Singapore has invested heavily in higher education as a government tool for economic development for its citizens to exploit. It boasts two of the world’s best universities and several others who are delivering quality education. Lifelong learning has been identified as the essential element for success in the era of 4IR. We do not know what is coming next, so we must prepare minds that are agile, flexible, and cooperative. SkillsFuture and Smart Nation are programs which address the labor disruption pending from automation. Combined with new and innovative high-quality institutions of higher education such as Yale-NUS College, Singapore is well poised to capture the potential benefits of 4IR.

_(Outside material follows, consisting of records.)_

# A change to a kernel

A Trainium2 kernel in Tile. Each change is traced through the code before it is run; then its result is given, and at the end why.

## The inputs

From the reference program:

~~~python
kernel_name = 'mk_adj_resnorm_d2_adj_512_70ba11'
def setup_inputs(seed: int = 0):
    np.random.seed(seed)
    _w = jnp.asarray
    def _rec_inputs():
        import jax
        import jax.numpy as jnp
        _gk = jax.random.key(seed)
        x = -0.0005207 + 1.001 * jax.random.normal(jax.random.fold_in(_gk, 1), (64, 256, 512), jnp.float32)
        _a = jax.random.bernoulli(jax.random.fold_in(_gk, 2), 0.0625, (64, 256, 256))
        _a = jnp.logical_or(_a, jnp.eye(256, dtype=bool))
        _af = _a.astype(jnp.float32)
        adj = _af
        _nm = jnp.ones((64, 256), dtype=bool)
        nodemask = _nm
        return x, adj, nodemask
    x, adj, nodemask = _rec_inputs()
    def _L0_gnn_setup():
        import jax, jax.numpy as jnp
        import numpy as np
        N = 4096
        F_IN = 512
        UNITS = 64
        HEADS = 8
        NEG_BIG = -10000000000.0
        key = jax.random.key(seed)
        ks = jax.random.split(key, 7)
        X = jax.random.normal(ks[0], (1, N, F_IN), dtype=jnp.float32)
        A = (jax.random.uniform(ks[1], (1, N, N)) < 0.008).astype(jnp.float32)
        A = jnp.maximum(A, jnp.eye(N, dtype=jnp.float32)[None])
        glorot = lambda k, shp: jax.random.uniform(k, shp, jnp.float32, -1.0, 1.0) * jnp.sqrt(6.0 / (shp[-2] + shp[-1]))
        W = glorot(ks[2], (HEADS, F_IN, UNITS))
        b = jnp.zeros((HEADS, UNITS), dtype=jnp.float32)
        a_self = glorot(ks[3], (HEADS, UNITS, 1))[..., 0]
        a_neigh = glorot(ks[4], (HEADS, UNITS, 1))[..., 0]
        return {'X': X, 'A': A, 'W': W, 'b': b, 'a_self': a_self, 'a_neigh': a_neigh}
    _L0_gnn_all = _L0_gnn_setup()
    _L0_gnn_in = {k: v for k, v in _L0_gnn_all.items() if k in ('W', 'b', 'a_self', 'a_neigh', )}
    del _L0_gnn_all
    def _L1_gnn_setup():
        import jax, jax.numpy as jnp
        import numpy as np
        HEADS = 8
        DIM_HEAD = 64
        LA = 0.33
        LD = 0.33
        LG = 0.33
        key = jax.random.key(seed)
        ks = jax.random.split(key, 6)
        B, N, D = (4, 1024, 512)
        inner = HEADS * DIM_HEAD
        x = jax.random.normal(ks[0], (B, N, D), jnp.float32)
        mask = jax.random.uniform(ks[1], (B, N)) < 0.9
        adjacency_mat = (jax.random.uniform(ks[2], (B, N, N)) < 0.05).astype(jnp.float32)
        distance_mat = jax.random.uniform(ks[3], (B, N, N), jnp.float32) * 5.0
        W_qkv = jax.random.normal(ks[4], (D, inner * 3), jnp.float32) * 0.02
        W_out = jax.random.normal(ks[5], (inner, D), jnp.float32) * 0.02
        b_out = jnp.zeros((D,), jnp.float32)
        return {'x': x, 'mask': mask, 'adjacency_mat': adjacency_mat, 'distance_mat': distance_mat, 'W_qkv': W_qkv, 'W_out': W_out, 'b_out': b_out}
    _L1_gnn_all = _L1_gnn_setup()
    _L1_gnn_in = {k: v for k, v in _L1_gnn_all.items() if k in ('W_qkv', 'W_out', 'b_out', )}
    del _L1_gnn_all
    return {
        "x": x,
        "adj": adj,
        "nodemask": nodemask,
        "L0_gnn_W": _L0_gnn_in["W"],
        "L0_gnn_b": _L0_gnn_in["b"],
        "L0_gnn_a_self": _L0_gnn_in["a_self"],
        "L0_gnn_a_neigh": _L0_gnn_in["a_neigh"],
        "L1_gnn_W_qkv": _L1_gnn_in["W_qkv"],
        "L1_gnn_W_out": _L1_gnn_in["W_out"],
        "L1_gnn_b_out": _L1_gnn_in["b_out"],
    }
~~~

All countries should examine the Singaporean education system as they develop digital literacy programs so that their citizens are able to harness the benefits of 4IR. What is replicable and scalable from the case of Singapore is difficult to tell. Singapore has the financial means to put large sums of money and human capital into the retooling of its entire education system. The overall lesson is that nations need to be preparing for change. The status quo will likely result in significant unemployment in most countries, thus adapting some of Singapore’s innovative policies will help offset this. For those nations in which quality higher education is only attained by a select few, there are exciting opportunities to leapfrog more advanced economies that will be locked into brick and mortar solutions and tied down by bureaucratic legacies. In preparation of 4IR, Singapore is deploying a multi-faceted strategy that merits rigorous appraisal by other countries and institutions of higher education.